[Opening MATERIAL SHOWN section]

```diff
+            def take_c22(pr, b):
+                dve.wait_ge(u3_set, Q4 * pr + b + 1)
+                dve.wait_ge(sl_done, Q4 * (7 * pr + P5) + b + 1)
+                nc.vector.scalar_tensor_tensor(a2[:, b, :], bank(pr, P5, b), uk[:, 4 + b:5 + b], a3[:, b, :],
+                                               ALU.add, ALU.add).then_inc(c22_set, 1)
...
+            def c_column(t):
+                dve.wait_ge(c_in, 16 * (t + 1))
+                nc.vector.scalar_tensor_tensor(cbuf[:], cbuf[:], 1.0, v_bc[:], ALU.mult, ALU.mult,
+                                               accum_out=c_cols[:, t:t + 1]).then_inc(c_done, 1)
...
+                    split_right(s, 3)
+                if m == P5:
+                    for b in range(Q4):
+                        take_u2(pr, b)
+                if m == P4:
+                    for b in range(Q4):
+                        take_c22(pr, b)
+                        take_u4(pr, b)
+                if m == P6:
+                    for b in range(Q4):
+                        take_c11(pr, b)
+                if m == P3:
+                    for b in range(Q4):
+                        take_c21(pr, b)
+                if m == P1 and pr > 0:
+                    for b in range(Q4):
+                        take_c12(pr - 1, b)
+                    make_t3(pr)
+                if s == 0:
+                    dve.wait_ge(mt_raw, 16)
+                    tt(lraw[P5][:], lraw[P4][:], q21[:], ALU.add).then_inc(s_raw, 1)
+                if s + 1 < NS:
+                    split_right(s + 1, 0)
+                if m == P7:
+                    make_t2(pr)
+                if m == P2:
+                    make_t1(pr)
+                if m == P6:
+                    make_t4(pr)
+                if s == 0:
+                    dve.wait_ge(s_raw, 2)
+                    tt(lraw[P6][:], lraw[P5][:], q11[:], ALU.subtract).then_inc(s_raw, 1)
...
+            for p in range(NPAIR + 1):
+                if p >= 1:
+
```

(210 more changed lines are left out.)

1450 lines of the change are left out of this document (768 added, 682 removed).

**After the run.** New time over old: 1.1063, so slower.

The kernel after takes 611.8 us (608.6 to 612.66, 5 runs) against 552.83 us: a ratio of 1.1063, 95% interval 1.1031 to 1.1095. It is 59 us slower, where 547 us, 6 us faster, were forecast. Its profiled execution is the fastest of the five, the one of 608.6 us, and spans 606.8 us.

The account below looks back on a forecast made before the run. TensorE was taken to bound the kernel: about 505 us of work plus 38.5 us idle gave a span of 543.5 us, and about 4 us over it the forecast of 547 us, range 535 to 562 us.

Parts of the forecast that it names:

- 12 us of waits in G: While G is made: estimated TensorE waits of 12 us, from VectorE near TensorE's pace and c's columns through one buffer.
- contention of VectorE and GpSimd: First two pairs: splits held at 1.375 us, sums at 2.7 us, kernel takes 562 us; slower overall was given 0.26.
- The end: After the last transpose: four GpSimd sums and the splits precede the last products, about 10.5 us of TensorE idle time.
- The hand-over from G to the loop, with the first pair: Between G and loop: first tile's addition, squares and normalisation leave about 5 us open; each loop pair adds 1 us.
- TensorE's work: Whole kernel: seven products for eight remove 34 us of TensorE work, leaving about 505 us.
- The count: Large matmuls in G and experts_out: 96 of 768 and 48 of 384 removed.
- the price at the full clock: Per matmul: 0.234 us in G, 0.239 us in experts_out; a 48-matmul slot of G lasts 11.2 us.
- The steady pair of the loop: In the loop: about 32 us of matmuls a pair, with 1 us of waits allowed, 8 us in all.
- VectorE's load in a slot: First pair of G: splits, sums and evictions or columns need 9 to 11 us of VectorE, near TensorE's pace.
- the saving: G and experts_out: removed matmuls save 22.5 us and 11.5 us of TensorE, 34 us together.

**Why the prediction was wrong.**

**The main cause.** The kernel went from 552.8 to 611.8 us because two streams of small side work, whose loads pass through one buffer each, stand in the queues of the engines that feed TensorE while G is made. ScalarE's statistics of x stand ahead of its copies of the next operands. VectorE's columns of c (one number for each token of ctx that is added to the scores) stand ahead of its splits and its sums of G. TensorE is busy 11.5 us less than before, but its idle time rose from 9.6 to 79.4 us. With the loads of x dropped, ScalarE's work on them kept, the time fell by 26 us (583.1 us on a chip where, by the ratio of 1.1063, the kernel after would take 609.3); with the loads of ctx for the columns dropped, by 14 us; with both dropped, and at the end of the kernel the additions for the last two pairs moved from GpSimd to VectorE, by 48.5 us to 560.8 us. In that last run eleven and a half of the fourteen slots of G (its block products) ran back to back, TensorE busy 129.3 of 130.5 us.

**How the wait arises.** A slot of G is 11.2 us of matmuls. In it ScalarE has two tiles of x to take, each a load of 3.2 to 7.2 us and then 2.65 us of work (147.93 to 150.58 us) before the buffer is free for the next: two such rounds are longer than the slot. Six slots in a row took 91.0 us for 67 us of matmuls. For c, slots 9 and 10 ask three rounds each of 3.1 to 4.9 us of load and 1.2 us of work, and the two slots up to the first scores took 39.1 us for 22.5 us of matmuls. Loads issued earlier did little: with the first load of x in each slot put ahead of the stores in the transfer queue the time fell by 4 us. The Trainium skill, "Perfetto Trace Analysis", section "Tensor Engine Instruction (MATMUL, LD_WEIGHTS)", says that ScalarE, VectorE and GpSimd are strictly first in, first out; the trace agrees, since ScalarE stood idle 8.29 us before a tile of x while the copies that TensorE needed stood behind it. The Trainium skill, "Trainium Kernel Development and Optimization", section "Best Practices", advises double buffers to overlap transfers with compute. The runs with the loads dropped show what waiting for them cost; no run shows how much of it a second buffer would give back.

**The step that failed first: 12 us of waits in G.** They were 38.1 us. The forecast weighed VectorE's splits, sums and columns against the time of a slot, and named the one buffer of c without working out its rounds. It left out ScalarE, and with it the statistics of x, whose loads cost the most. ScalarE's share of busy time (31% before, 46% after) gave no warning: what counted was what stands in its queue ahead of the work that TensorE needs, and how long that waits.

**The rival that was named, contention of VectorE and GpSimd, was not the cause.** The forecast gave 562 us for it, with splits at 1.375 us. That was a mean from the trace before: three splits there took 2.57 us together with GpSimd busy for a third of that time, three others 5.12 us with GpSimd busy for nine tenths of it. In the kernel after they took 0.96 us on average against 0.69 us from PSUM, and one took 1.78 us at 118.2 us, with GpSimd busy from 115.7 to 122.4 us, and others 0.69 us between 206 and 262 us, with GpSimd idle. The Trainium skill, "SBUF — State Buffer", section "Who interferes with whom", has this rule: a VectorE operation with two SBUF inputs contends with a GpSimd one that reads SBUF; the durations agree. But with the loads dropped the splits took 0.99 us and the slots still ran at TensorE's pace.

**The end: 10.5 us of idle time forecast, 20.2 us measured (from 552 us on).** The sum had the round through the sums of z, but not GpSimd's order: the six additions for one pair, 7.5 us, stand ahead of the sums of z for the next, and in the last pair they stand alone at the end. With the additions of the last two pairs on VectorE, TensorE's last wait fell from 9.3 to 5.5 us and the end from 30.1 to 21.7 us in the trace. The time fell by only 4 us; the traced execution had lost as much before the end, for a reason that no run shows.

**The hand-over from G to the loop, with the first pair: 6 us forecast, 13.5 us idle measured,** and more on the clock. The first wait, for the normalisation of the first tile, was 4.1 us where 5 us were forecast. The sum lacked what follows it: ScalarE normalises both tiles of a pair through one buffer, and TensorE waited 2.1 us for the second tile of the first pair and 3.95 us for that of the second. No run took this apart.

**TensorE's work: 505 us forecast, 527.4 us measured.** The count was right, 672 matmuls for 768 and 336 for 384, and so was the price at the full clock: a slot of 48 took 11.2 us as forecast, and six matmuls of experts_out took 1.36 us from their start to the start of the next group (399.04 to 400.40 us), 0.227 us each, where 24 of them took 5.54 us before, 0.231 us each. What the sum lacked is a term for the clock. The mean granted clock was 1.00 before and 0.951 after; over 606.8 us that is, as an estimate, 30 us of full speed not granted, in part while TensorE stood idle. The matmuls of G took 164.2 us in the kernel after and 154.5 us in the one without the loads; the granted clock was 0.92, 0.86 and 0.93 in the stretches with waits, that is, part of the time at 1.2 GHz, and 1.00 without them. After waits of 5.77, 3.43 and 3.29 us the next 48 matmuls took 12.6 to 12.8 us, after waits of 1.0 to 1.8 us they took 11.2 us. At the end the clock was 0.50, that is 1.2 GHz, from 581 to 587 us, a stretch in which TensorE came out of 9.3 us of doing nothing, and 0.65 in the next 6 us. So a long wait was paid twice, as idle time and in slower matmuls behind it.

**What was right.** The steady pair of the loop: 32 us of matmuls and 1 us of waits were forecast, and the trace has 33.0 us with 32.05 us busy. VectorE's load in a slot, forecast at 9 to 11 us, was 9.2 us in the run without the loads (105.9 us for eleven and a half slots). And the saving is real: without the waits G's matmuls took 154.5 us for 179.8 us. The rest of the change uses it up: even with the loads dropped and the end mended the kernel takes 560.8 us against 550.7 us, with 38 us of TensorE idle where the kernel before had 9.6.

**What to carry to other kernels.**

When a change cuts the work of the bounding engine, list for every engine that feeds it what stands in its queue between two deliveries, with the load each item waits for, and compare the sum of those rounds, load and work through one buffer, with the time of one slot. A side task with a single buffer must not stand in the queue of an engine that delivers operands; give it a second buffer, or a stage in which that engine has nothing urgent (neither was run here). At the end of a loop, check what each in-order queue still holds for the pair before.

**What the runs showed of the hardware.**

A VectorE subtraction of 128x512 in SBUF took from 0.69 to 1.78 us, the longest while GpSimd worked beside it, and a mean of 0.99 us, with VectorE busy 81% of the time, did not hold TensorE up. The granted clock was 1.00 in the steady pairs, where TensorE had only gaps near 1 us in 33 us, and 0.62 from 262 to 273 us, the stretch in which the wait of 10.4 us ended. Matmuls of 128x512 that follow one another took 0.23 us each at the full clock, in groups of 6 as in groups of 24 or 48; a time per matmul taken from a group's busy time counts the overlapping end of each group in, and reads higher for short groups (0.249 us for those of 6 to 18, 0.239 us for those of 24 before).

[Closing MATERIAL SHOWN section]

TASK BRIEF:
Find every line in the records that contains the word "pace"; copy those lines.

SOLUTION TO THIS TASK:
- 12 us of waits in G: While G is made: estimated TensorE waits of 12 us, from VectorE near TensorE's pace and c's columns through one buffer.
- VectorE's load in a slot: First pair of G: splits, sums and evictions or columns need 9 to 11 us of VectorE, near TensorE's pace.
**The rival that was named, contention of VectorE and GpSimd, was not the cause.** The forecast gave 562 us for it, with splits at 1.375 us. That was a mean from the trace before: three splits there took 2.57 us together with GpSimd busy for a third of that time, three others 5.12 us with GpSimd busy for nine tenths of it. In the kernel after they took 0.96 us on average against 0.69 us from PSUM, and one took 1.78 us at 118.2 us, with GpSimd busy from 115.7 to 122.4 us, and others 0.69 us between 206 and 262 us, with GpSimd idle. The Trainium skill, "SBUF — State Buffer", section "Who interferes with whom", has this rule: a VectorE operation with two SBUF inputs contends with a GpSimd one that reads SBUF; the durations agree. But with the loads dropped the splits took 0.99 us and the slots still ran at TensorE's pace.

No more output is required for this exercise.